Exercise goal
Search the data below for the string "edges". Extract every line that contains it.

[The records Boundary: Start]

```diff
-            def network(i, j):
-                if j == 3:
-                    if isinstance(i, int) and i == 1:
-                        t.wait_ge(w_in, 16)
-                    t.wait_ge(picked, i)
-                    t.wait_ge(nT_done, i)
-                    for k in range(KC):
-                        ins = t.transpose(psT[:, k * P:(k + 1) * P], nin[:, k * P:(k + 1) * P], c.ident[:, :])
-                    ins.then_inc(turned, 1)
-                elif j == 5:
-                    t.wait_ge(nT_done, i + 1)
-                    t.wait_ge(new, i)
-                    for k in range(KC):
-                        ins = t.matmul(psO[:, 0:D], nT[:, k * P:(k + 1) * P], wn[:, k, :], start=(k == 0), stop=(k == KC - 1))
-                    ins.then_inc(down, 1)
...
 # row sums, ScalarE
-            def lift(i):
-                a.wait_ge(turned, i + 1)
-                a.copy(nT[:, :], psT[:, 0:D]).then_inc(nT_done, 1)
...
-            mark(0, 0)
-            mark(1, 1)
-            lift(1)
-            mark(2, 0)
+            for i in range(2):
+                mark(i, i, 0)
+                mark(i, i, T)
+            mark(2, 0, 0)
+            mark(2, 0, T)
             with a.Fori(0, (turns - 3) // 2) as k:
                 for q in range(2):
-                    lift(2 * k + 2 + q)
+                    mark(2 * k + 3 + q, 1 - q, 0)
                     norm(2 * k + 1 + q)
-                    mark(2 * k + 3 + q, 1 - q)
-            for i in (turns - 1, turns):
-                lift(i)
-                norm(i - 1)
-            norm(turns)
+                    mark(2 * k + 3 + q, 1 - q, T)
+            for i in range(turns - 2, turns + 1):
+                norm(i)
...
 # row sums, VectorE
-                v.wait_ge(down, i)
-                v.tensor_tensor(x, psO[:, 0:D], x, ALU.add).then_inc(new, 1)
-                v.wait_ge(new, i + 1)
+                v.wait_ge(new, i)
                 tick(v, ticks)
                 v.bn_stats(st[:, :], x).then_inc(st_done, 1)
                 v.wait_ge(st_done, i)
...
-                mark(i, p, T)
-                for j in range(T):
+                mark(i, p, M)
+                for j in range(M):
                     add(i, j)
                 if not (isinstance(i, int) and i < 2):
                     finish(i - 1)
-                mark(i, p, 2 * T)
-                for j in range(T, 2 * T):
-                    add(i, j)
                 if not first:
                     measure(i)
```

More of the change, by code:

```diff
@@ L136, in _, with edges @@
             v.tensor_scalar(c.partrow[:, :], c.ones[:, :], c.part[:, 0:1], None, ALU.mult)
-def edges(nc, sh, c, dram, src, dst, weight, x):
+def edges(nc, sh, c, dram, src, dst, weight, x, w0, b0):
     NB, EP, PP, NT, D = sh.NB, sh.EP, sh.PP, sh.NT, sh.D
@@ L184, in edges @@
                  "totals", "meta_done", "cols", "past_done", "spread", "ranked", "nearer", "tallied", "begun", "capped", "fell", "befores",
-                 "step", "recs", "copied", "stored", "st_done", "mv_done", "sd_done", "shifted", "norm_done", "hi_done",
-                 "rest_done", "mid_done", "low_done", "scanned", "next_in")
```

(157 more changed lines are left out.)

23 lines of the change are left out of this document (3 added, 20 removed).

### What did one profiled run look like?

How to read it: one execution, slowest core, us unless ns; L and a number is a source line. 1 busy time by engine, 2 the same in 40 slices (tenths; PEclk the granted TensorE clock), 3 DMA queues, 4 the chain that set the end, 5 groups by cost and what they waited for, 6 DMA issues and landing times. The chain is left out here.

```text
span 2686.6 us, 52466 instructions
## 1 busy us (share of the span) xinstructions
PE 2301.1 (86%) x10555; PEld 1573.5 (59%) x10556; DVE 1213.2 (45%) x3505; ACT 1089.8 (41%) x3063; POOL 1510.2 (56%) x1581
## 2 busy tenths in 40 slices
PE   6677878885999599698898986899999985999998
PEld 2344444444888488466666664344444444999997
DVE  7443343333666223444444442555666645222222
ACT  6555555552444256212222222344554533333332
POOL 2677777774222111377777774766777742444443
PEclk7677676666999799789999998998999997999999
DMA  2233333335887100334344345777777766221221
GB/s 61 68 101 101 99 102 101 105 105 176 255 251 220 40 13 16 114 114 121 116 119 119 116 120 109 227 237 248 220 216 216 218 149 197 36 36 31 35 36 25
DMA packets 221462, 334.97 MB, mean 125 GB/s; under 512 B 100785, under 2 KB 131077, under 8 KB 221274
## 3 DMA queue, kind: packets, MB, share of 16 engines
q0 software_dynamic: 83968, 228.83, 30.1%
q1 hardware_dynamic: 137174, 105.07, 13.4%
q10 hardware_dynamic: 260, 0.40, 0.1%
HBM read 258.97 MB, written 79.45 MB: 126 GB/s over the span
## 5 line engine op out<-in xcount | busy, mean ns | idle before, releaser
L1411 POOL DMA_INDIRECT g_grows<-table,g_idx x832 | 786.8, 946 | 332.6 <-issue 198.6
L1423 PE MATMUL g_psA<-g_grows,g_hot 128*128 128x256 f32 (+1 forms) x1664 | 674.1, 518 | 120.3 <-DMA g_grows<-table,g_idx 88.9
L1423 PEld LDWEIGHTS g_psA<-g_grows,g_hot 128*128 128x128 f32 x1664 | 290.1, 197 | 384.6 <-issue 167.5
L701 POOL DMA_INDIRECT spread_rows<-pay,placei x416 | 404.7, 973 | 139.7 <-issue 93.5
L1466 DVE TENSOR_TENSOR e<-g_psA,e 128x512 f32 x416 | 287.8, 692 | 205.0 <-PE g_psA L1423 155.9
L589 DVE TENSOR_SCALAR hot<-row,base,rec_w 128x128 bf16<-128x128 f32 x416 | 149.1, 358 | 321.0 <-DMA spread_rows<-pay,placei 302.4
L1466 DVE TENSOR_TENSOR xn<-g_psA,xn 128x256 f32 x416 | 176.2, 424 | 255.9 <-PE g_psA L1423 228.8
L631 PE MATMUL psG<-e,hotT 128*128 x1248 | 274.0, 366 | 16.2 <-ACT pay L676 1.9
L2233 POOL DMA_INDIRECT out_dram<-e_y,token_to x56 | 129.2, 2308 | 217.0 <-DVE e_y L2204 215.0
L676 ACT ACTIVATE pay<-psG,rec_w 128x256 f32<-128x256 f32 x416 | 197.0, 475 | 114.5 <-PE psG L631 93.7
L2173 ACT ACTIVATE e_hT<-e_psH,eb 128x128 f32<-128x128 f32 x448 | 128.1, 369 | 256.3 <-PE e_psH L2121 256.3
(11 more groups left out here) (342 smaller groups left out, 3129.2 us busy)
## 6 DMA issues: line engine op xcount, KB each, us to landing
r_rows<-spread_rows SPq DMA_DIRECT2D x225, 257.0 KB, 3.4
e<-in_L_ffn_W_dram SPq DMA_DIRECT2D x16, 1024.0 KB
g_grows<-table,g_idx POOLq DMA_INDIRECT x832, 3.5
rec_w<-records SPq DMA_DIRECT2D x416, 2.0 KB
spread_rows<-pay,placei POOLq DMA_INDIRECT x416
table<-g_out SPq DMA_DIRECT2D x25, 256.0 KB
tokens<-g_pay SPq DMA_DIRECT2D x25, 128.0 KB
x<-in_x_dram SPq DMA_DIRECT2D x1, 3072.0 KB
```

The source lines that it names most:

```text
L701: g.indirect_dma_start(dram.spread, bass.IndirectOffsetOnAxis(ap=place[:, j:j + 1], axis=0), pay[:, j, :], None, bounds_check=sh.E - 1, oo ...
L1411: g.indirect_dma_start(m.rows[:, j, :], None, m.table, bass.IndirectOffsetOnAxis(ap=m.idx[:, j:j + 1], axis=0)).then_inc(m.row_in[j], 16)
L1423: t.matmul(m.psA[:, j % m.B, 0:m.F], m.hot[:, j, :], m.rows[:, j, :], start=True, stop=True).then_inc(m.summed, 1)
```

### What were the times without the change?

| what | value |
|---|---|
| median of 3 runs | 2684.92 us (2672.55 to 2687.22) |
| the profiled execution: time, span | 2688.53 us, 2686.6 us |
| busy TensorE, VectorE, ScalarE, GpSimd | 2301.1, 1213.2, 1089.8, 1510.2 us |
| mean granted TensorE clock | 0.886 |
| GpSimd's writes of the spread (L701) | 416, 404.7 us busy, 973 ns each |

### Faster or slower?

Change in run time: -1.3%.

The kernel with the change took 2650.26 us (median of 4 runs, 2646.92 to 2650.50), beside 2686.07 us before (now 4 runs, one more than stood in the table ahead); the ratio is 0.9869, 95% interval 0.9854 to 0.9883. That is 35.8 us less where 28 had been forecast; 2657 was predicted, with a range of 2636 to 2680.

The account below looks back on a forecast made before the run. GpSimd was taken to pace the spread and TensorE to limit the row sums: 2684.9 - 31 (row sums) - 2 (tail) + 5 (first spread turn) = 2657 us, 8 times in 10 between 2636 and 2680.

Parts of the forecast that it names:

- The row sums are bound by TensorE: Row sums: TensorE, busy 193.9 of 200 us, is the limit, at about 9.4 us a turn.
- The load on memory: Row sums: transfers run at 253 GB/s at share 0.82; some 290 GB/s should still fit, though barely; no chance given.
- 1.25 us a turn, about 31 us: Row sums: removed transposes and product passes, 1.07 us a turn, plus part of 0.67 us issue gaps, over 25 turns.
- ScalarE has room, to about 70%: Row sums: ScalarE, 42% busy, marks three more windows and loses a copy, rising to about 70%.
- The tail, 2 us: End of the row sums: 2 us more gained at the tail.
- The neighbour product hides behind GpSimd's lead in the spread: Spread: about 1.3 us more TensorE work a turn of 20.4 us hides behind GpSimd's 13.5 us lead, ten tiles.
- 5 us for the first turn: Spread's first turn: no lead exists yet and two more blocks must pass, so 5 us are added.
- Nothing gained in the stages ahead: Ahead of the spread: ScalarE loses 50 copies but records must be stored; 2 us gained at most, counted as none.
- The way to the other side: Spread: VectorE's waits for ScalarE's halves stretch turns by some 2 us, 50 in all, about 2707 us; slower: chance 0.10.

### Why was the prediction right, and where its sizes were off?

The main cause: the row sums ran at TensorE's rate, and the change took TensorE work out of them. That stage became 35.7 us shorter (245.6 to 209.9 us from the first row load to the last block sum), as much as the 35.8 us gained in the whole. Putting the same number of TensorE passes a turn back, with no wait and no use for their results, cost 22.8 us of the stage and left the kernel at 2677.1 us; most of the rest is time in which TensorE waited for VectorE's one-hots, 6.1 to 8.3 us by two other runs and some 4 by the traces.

[The records Boundary: End]

Written reply
@@ L136, in _, with edges @@
-def edges(nc, sh, c, dram, src, dst, weight, x):
+def edges(nc, sh, c, dram, src, dst, weight, x, w0, b0):
@@ L184, in edges @@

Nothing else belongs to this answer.